Anti-vascular endothelial growth factor polylactic acid-polyethylene glycol-poly-L-Lys/gadolinium-diethylenetriamine pentaacetic acid nanoparticles

Excerpt

Magnetic resonance imaging (MRI) maps information about tissues spatially and functionally. Protons (hydrogen nuclei) are widely used to create images because of their abundance in water molecules, which comprise >80% of most soft tissues. The contrast of proton MRI images depends mainly on the density of nuclear proton spins, the relaxation times of the nuclear magnetization (T1, longitudinal; T2, transverse), the magnetic environment of the tissues, and the blood flow to the tissues. However, insufficient contrast between normal and diseased tissues requires the use of contrast agents. Most contrast agents affect the T1 and T2 relaxation times of the surrounding nuclei, mainly the protons of water. T2* is the spin–spin relaxation time composed of variations from molecular interactions and intrinsic magnetic heterogeneities of tissues in the magnetic field (1). Cross-linked iron oxide and other iron oxide formulations affect T2 primarily and lead to a decreased signal. On the other hand, paramagnetic T1 agents such as gadolinium (Gd³⁺) and manganese (Mn²⁺) accelerate T1 relaxation and lead to brighter contrast images.

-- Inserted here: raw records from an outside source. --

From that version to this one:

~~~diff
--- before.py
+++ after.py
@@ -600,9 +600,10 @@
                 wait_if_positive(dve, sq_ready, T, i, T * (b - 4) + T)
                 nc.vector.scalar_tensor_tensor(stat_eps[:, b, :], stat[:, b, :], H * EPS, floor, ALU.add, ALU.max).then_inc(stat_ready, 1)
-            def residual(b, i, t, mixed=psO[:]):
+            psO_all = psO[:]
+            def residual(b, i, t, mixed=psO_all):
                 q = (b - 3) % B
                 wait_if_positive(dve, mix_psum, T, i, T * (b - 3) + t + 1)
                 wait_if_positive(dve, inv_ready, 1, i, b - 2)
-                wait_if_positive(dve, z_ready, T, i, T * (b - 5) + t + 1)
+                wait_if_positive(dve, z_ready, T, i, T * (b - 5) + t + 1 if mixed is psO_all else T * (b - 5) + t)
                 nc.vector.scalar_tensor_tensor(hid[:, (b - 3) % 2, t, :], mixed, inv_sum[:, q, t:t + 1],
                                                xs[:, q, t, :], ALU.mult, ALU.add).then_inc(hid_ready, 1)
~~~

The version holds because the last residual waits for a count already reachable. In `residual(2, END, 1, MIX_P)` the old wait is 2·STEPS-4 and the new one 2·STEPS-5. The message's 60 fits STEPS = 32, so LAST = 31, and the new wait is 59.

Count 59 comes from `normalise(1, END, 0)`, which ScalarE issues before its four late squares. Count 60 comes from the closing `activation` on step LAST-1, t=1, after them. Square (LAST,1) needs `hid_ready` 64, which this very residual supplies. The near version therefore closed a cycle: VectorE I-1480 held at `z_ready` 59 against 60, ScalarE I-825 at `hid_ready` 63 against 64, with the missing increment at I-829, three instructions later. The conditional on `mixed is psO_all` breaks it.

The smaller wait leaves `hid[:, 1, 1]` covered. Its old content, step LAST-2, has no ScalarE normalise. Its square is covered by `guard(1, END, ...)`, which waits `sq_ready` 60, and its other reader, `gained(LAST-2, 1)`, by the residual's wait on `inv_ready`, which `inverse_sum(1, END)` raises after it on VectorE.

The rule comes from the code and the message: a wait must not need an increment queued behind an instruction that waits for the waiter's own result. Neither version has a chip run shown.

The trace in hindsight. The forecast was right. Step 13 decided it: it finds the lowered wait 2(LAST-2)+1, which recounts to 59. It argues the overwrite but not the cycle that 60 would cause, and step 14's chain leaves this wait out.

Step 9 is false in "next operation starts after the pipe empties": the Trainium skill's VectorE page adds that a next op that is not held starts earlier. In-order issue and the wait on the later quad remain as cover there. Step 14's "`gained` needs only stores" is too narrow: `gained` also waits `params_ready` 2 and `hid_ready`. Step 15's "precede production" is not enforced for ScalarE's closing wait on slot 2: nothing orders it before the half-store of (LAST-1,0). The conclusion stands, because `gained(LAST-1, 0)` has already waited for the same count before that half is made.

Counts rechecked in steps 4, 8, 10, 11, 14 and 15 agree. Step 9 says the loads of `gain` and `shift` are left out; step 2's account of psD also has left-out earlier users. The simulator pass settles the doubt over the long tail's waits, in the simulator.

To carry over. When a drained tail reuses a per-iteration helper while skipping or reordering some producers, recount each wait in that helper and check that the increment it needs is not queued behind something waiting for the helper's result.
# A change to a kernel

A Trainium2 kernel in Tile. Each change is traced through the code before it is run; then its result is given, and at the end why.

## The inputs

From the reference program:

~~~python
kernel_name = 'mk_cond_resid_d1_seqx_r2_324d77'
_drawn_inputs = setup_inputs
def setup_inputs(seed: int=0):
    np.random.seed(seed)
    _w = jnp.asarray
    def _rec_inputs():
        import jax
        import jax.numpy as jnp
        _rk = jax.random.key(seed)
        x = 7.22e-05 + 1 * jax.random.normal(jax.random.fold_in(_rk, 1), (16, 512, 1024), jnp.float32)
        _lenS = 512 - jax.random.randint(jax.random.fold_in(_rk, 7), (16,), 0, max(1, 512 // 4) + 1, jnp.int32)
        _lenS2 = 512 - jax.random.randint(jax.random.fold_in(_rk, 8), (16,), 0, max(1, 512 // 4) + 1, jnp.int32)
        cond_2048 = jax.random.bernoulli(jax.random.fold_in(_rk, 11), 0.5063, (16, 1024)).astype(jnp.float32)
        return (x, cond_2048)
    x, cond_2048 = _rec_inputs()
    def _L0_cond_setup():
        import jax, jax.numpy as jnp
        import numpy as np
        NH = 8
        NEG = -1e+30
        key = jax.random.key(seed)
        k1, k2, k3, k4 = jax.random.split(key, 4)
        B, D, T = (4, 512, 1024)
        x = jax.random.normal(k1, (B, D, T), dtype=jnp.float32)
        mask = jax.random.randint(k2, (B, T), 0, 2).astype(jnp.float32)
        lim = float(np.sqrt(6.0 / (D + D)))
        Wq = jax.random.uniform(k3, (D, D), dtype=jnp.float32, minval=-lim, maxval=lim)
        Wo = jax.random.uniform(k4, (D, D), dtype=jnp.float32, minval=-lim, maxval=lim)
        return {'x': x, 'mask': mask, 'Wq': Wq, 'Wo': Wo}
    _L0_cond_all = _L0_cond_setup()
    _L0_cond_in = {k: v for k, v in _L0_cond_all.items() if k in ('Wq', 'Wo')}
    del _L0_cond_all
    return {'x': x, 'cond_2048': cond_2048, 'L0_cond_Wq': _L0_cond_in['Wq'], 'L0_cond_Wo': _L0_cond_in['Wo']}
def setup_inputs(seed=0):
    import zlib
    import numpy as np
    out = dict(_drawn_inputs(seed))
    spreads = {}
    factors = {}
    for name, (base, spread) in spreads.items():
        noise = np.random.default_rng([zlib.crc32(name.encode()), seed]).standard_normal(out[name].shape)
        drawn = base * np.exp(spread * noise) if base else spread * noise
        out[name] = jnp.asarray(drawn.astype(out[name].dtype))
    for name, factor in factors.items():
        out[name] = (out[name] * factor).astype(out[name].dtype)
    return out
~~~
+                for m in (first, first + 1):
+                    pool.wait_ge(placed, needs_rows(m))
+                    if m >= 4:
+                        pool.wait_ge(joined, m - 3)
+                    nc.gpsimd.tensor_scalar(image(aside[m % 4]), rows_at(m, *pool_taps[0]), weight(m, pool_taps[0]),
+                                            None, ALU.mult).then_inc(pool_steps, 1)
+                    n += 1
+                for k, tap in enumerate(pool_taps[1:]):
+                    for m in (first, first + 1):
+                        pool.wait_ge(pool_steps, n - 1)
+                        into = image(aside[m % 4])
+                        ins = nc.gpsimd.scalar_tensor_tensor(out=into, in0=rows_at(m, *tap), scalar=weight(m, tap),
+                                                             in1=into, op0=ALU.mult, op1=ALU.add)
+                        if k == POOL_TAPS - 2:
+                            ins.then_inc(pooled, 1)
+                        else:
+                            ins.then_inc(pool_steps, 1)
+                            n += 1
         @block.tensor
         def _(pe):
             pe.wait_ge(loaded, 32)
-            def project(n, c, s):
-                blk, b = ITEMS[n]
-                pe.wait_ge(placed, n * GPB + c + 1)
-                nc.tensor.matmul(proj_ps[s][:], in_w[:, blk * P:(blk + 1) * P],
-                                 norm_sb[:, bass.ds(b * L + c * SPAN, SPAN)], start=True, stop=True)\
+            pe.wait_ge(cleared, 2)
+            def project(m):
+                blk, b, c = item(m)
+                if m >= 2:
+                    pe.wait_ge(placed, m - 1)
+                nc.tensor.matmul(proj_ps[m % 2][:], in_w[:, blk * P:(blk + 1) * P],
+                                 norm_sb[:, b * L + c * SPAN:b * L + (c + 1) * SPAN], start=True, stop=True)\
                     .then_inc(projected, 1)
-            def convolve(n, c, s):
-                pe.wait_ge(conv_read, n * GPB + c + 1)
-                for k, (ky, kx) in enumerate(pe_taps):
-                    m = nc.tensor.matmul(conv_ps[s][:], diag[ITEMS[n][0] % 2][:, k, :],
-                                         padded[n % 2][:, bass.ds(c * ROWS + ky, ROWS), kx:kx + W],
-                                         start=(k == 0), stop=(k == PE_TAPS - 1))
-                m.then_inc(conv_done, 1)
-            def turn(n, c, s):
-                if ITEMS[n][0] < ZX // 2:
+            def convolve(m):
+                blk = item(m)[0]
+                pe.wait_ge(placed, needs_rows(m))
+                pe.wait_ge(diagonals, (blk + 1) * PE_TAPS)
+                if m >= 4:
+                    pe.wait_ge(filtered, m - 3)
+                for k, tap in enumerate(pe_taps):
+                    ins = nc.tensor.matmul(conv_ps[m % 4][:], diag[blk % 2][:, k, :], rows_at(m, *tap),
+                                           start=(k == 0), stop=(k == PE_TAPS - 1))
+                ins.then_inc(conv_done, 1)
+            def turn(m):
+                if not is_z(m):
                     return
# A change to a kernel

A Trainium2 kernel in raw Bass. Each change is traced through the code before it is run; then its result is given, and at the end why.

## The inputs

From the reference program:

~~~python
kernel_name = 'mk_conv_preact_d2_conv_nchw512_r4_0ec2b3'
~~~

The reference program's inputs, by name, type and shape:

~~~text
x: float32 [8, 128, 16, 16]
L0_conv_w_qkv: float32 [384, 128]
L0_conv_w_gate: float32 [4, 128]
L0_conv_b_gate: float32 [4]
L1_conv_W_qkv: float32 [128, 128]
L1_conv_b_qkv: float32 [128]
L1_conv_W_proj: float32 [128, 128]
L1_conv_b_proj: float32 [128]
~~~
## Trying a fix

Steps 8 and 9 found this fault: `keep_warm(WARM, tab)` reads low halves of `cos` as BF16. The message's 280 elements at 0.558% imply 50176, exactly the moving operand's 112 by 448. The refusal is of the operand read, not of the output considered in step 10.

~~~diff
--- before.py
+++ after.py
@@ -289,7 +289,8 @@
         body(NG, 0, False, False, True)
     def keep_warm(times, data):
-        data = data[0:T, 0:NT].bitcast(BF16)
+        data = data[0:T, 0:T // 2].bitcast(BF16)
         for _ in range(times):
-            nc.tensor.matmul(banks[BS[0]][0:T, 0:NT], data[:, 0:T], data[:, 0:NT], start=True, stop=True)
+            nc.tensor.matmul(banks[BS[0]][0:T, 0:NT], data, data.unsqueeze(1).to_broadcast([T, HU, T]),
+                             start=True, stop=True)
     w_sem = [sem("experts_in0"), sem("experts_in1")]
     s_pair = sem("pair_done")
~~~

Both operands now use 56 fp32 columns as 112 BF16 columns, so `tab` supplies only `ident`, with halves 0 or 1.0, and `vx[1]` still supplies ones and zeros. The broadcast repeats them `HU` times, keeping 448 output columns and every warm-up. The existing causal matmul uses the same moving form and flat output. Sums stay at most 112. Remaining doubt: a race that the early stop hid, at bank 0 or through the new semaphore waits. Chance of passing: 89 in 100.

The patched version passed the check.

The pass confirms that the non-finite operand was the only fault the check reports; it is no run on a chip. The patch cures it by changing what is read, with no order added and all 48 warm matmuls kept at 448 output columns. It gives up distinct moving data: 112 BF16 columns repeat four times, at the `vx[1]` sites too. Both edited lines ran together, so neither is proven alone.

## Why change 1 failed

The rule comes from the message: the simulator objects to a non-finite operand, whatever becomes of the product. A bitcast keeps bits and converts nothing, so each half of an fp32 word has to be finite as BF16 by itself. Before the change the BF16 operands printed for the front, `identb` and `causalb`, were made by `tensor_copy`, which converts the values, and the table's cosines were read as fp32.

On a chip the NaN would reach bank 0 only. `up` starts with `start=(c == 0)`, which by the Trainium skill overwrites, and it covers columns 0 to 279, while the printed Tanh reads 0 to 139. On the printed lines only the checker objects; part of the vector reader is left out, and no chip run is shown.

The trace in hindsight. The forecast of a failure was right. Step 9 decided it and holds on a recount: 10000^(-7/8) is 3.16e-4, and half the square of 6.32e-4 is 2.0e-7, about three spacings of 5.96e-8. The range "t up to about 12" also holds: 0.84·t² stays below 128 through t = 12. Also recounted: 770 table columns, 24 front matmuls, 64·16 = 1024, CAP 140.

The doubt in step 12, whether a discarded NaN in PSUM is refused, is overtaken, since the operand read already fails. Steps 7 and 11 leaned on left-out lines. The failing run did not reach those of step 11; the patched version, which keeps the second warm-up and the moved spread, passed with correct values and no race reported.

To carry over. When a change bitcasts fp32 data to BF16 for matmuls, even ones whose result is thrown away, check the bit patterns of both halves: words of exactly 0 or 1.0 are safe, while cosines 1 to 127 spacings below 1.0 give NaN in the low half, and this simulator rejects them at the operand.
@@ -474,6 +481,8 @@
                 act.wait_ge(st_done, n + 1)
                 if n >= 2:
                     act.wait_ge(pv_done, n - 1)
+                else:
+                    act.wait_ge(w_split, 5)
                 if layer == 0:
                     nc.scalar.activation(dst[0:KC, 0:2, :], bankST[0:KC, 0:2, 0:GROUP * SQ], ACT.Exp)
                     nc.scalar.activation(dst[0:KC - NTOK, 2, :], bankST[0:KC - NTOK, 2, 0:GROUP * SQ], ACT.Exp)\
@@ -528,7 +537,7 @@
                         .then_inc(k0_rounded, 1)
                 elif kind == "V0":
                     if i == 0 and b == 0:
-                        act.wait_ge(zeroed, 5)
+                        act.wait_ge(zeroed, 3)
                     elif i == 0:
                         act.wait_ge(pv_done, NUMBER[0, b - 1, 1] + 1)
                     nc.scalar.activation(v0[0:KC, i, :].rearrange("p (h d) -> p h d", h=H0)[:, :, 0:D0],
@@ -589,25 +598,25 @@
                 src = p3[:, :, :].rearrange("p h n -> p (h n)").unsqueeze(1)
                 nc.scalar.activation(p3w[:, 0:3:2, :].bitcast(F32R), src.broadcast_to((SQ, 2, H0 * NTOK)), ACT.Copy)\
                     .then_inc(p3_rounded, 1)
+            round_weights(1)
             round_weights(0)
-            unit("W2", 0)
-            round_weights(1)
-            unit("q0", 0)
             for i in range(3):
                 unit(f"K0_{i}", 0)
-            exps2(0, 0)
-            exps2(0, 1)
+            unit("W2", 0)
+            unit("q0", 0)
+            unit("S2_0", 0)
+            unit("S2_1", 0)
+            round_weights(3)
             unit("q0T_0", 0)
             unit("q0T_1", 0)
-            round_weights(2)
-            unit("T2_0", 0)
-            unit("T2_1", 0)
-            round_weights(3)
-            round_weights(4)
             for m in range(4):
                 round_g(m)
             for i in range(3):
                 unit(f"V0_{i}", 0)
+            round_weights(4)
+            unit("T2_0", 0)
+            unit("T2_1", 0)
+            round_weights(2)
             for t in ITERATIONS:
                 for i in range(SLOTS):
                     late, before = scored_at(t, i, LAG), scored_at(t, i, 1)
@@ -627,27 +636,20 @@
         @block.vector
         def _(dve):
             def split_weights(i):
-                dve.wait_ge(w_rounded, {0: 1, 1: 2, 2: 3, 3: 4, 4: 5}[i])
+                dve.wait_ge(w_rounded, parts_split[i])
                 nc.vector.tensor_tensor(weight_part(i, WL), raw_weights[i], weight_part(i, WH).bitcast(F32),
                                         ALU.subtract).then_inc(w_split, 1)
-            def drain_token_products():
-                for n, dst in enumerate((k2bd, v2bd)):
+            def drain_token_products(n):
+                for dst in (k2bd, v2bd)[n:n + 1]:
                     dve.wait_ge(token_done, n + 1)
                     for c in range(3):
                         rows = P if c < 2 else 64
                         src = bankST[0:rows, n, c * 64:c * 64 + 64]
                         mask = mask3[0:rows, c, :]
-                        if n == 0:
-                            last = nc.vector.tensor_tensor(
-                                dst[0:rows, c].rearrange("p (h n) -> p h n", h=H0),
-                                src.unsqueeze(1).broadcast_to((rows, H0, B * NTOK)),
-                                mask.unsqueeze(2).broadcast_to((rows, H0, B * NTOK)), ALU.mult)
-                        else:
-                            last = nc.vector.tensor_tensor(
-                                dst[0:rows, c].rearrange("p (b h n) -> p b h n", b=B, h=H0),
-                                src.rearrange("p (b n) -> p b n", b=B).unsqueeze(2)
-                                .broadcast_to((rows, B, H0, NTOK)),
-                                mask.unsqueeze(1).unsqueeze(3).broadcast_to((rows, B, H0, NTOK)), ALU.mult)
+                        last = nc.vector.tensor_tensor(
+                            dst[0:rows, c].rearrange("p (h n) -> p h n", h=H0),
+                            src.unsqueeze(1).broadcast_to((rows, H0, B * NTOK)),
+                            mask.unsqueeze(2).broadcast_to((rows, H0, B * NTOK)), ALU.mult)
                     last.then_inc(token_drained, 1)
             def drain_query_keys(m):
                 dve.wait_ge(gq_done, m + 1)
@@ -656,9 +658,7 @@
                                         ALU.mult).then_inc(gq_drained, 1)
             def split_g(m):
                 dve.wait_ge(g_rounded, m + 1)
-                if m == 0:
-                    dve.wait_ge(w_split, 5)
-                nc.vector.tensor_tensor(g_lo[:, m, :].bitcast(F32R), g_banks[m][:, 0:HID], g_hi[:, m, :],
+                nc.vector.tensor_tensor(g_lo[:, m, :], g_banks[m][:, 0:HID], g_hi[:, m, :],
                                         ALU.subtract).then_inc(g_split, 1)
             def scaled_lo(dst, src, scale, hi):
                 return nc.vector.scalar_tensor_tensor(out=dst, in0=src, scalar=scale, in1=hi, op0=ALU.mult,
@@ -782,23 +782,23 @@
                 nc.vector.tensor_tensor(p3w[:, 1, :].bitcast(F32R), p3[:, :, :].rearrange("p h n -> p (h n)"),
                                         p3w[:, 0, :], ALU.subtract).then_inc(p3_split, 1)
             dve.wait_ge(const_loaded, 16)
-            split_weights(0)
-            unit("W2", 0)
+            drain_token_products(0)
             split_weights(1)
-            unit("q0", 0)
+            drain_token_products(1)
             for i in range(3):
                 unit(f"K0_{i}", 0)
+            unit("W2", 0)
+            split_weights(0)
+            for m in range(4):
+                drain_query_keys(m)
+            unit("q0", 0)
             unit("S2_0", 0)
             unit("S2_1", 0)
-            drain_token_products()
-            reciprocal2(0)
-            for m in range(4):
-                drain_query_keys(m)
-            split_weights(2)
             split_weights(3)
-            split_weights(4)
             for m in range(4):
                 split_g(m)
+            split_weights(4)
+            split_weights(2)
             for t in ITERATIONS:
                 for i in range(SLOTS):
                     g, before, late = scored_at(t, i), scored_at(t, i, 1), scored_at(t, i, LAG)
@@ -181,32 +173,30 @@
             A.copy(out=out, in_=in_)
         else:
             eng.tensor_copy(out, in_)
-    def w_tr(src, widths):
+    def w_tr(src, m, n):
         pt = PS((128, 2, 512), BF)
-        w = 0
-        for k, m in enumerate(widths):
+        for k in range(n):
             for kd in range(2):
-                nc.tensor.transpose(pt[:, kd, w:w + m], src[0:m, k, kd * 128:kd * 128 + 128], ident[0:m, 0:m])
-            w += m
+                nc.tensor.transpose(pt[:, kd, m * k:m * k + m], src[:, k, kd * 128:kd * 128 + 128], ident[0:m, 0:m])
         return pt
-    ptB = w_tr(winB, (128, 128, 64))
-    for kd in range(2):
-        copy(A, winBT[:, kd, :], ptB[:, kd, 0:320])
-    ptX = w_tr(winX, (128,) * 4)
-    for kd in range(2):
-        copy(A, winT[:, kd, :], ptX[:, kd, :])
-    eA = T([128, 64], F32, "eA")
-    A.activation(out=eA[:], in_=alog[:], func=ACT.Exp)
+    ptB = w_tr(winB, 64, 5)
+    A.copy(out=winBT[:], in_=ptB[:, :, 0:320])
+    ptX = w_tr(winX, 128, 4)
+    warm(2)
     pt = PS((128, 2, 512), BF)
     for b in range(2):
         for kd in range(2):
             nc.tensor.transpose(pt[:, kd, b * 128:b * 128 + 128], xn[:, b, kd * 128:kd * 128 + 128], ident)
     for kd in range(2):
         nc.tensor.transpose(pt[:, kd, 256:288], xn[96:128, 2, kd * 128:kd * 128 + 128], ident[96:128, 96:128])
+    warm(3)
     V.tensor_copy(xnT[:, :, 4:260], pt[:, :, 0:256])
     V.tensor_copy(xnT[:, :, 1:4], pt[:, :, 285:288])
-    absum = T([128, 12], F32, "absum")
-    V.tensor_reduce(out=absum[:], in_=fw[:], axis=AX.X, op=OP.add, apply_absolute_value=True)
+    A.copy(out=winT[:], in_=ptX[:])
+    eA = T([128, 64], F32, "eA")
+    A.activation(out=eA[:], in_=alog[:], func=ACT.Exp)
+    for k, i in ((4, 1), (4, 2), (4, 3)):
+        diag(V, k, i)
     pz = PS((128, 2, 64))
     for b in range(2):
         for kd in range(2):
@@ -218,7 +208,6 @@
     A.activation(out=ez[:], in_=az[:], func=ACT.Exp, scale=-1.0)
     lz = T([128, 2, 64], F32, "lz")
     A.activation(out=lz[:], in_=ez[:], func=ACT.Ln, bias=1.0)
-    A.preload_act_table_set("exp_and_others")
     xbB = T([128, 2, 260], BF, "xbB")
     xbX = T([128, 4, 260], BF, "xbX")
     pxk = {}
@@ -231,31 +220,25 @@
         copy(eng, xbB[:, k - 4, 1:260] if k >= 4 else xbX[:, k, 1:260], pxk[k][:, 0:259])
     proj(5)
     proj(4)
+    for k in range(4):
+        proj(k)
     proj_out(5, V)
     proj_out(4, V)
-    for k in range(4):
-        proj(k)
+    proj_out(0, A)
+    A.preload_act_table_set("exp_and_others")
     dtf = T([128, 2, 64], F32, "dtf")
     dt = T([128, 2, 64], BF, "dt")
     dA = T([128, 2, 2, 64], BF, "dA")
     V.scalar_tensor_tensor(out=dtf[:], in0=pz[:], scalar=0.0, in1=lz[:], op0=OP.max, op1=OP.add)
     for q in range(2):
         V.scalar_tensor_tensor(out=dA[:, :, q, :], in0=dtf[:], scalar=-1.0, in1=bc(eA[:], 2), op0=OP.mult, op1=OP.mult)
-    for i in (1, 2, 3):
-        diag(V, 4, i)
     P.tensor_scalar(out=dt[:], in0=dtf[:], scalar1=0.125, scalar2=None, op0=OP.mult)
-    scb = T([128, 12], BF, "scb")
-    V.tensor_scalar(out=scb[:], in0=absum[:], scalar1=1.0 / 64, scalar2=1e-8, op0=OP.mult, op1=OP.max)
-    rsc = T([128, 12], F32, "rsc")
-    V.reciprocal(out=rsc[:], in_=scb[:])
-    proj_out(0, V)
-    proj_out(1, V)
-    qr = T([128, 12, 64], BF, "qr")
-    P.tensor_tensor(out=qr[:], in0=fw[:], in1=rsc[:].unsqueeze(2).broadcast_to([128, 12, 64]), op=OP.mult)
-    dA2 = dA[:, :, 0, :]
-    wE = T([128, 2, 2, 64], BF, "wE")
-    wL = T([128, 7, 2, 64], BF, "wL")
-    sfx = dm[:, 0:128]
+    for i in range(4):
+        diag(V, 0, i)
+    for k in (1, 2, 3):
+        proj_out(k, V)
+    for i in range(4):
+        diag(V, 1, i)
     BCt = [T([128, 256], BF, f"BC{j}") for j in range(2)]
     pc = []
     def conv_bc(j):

Vascular endothelial growth factor (VEGF) consists of at least six isoforms of various numbers of amino acids (121, 145, 165, 183, 189, and 206 amino acids) produced through alternative splicing (2). VEGF₁₂₁, VEGF₁₆₅, and VEGF₁₈₉ are the forms secreted by most cell types and are active as homodimers linked by disulfide bonds. VEGF₁₂₁ does not bind to heparin like the other VEGF species (3). VEGF is a potent angiogenic factor that induces proliferation, sprouting, migration, and tube formation of endothelial cells. There are three high-affinity tyrosine kinase VEGF receptors (VEGFR-1, Flt-1; VEGFR-2, KDR/Flt-1; and VEGFR-3, Flt-4) on endothelial cells. Several types of non-endothelial cells such as hematopoietic stem cells, melanoma cells, monocytes, osteoblasts, and pancreatic β cells also express VEGF receptors (2).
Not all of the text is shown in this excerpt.